TAIPEI (Taiwan News) — The U.K. Prime Minister Rishi Sunak's government released a new version of its document reviewing defense and foreign policy on Monday (March 13) and included Taiwan for the first time, emphasizing the importance of the stability of the situation in the Taiwan Strait.
In 2021, the U.K. government under former Prime Minister Boris Johnson released the "Integrated Review of Security, Defence, Development and Foreign Policy," often referred to as Integrated Review (IR). At that time, the entire document failed to mention Taiwan or the Taiwan Strait, but this year, it mentioned Taiwan twice and the Taiwan Strait three times.
In the Prime Minister's forward of 2023 edition of the IR (IR23), Sunak argued that Russia's "illegal invasion of Ukraine," the use of energy and food supplies as weapons, and rhetoric about nuclear weapons, coupled with China's rising aggressiveness in the South China Sea and the Taiwan Strait "are threatening to create a world defined by danger, disorder and division – and an international order more favourable to authoritarianism."
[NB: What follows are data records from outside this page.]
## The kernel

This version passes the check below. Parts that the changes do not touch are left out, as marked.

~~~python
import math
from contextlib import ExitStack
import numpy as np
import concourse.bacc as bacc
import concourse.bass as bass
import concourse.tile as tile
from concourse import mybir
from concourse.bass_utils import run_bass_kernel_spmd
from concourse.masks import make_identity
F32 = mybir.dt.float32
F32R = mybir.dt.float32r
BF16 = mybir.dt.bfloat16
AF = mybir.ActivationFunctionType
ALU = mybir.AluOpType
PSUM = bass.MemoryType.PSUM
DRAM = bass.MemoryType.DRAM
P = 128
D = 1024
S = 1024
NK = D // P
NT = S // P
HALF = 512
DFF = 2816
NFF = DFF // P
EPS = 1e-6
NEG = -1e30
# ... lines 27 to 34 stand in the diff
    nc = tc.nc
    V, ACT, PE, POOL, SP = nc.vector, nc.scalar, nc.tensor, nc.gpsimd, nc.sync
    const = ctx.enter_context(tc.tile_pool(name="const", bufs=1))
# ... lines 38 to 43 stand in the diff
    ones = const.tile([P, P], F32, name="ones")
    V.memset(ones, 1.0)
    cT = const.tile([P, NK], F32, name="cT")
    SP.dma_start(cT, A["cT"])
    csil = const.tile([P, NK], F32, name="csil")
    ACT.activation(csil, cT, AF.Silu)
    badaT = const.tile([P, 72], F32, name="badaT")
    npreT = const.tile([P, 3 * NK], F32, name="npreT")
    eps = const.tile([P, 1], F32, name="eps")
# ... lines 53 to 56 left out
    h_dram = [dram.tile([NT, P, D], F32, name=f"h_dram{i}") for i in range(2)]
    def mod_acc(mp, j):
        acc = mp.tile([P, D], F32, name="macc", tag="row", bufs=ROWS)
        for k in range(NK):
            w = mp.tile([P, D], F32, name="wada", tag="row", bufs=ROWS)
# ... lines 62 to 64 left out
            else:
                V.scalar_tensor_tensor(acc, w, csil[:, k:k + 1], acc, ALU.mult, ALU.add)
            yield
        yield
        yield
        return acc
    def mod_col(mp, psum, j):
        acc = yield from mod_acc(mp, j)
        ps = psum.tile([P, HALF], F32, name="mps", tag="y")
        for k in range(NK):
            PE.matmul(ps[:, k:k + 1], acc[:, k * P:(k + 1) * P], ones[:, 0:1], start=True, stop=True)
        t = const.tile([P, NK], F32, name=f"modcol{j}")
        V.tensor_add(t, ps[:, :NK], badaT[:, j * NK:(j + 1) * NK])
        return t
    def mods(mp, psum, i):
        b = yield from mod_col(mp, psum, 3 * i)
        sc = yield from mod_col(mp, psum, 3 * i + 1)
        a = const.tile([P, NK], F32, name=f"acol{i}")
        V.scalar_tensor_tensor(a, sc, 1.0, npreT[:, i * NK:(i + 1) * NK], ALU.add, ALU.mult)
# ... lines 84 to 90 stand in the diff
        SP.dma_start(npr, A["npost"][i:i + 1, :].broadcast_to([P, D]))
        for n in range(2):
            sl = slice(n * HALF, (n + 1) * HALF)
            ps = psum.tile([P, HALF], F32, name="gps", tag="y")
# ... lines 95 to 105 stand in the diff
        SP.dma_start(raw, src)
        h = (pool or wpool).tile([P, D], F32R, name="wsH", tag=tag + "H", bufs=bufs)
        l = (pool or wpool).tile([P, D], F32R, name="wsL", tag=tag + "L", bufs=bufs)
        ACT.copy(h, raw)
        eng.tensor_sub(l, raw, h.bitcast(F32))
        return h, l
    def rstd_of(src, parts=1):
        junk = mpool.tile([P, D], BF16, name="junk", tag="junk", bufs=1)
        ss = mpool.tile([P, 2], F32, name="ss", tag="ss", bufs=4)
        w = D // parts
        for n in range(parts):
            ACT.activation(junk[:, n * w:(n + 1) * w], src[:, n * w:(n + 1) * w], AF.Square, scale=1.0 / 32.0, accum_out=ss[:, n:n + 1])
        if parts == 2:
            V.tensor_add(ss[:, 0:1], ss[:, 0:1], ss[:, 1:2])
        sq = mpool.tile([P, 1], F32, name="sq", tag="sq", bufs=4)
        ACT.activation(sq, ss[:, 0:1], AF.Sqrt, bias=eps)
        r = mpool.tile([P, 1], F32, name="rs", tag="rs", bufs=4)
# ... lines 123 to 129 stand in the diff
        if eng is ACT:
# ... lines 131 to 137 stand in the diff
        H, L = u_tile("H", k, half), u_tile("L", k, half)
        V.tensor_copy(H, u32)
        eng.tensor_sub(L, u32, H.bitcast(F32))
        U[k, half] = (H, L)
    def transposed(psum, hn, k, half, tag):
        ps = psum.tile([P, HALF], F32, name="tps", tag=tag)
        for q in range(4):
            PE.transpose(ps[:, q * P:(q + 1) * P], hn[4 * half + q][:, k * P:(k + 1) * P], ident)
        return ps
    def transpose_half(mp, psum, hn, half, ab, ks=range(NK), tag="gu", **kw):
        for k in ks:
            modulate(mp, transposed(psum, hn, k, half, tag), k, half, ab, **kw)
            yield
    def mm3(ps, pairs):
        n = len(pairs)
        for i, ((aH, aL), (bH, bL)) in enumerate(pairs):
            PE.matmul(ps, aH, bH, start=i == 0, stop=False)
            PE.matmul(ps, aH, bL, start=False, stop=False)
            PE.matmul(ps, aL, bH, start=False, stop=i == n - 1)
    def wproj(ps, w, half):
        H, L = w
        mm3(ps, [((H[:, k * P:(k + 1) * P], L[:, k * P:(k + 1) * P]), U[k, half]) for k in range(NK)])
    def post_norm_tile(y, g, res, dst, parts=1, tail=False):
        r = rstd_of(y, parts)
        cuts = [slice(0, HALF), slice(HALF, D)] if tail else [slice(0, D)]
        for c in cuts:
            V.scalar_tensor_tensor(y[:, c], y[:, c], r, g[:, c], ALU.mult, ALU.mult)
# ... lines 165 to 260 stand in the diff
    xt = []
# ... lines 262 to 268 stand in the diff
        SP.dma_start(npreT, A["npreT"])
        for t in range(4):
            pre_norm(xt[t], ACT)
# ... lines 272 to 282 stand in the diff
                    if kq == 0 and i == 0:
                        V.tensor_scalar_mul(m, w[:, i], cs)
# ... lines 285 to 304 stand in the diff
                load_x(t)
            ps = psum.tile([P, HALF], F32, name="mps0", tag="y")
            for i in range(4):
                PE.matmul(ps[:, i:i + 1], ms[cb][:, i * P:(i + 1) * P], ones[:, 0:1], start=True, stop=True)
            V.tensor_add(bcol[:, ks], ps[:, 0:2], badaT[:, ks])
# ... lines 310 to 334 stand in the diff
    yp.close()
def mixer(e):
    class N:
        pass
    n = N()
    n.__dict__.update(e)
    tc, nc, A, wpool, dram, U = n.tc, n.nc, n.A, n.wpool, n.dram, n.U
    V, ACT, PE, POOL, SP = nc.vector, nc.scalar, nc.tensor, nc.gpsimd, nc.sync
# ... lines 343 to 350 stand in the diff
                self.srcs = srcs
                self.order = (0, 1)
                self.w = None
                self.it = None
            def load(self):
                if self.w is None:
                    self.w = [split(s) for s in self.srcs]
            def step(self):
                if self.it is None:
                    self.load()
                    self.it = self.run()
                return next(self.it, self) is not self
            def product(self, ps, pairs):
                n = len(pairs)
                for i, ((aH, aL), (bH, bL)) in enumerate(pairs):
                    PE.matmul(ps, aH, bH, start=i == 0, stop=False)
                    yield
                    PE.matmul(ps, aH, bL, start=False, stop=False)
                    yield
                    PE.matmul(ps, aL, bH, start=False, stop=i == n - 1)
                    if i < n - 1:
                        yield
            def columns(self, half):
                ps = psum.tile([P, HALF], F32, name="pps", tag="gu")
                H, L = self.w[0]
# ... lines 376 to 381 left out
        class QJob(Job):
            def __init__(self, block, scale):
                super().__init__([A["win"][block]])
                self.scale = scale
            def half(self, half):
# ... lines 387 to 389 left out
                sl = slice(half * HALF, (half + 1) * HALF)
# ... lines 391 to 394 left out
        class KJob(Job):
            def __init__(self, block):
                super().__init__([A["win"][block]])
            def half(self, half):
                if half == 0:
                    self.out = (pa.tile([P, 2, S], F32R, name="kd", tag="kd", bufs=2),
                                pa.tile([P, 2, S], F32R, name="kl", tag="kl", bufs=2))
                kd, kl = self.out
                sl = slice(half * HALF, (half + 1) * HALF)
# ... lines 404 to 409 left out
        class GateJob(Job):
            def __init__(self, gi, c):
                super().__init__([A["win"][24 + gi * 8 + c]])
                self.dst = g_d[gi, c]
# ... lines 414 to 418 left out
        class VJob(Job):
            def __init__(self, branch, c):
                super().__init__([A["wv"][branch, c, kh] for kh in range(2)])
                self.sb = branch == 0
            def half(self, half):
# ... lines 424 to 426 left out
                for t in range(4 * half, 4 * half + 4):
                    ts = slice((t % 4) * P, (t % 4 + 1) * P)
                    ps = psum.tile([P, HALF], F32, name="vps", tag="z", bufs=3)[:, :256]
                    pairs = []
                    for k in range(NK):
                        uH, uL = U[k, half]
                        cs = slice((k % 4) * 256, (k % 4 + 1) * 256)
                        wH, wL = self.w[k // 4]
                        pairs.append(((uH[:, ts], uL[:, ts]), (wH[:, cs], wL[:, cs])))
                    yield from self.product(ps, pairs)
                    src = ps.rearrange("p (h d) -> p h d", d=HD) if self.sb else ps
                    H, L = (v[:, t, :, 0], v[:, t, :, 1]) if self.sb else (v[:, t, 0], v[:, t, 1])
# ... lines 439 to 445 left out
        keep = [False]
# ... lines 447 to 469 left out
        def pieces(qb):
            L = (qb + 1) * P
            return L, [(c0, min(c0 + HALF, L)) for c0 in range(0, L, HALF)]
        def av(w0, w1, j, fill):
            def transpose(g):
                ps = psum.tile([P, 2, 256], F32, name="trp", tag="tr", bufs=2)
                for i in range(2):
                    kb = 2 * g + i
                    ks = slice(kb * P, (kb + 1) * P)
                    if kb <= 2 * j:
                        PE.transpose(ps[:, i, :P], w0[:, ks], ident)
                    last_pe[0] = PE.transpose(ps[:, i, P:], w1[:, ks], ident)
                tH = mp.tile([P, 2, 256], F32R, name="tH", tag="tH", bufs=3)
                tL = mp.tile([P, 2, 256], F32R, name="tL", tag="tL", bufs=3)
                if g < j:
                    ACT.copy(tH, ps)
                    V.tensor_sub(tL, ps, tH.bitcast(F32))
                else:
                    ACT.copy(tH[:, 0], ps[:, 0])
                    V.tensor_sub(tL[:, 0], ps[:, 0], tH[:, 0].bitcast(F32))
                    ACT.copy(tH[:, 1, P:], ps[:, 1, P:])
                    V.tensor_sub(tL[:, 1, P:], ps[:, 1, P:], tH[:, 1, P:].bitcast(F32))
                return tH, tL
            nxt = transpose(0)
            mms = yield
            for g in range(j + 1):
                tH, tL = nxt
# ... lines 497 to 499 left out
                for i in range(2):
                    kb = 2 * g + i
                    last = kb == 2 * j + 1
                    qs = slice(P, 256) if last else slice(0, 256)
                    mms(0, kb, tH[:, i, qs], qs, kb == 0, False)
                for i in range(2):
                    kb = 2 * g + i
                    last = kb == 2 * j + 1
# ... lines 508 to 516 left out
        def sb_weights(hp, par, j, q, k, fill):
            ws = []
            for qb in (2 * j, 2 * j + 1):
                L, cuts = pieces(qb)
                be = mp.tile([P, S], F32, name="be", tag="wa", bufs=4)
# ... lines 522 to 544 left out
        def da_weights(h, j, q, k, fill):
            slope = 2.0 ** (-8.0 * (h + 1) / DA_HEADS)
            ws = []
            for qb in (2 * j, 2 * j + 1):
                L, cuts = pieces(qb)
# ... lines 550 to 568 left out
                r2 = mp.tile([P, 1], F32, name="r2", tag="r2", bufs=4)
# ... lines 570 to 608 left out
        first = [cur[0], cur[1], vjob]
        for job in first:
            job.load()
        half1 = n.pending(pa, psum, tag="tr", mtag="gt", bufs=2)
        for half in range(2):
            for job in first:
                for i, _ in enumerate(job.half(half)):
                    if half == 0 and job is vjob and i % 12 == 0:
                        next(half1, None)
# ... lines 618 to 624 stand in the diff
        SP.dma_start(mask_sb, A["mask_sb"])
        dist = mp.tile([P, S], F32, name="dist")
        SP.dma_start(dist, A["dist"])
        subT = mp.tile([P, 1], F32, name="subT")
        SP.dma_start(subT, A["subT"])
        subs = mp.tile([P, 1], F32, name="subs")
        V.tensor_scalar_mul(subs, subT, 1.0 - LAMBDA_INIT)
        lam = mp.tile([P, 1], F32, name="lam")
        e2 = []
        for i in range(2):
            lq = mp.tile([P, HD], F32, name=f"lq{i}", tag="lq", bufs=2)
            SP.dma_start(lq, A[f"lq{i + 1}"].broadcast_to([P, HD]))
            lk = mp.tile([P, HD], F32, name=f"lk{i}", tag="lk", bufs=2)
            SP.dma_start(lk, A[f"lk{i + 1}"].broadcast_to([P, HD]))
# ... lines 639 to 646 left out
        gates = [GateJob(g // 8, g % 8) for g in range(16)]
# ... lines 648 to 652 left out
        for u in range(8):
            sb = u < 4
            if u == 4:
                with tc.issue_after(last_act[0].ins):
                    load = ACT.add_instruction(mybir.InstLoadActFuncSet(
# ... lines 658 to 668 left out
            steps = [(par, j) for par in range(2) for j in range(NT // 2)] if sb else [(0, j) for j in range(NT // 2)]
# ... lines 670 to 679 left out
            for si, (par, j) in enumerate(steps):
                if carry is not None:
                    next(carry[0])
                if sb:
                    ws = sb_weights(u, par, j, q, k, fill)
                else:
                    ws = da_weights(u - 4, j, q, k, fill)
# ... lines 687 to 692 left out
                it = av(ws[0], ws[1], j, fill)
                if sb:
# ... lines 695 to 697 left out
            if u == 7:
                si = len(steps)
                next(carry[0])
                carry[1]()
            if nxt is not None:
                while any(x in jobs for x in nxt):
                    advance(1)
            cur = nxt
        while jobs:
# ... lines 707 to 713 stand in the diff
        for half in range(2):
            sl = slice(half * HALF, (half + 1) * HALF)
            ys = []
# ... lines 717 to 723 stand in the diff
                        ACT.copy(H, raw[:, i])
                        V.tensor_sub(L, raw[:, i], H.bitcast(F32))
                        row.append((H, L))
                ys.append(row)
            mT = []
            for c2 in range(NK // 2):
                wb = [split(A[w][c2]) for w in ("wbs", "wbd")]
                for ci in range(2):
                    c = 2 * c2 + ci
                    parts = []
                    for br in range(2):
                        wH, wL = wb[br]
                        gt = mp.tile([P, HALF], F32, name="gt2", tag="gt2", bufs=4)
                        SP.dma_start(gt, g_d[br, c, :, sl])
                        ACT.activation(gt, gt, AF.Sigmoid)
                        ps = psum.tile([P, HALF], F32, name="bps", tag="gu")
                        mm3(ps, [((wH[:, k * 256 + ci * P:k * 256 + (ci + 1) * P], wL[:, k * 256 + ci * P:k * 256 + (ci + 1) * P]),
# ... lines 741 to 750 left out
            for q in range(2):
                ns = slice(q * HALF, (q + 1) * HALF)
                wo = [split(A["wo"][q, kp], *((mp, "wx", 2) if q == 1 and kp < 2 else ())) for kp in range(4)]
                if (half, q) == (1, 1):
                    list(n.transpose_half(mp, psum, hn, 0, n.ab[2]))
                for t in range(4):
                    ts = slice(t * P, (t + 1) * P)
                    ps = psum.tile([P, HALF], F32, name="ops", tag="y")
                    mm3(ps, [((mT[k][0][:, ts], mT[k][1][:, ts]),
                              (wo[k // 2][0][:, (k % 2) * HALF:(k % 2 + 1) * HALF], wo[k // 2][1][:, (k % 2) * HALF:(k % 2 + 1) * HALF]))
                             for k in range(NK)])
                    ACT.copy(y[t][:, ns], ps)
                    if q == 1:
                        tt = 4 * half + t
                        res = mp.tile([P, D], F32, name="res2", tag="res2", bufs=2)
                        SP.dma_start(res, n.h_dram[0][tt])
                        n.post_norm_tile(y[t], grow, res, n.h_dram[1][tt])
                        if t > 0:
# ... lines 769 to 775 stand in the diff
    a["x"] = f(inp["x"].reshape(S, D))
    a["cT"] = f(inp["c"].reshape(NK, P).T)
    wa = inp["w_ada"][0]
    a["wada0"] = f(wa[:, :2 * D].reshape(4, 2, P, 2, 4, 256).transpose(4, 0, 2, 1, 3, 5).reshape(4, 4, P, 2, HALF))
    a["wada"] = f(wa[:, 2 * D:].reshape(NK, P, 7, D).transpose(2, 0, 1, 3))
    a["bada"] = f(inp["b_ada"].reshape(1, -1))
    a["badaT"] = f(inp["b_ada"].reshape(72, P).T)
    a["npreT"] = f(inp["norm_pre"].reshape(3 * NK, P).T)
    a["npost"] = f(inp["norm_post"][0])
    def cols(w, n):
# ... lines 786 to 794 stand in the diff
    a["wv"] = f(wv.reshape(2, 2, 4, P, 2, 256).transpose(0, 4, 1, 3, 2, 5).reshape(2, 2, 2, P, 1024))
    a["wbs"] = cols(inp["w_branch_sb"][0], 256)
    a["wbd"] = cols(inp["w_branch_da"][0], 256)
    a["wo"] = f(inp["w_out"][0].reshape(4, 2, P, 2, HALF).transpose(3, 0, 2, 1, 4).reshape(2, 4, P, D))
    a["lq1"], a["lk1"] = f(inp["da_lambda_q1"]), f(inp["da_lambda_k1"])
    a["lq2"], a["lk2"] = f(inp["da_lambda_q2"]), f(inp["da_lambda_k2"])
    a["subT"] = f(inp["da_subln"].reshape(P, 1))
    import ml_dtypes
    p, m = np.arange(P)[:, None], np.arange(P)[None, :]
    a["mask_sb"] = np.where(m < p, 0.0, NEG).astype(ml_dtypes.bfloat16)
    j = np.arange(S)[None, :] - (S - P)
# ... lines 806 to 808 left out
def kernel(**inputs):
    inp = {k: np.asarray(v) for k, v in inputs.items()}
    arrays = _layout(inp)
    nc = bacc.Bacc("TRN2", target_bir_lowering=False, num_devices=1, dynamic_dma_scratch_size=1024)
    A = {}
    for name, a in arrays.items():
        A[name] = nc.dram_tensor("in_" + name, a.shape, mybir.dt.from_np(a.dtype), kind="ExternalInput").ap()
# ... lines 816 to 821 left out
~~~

In the section covering U.K. policy on China, the paper points out that Beijing has rapidly militarized the South China Sea and has refused to renounce the use of force to annex Taiwan. It then reiterated that the U.K.'s long-standing position is that "the Taiwan issue should be settled peacefully by people on both sides of the Taiwan Strait through dialogue, and not through any unilateral attempts to change the status quo."
Under strategies on implementing an integrated approach to deterrence and defense, the document states that the U.K. should support stability in the Taiwan Strait, "where we oppose any unilateral change in the status quo, and in the East and South China Seas." It added that it backs all parties that collaborate on ensuring that "heightened tensions do not lead to escalation."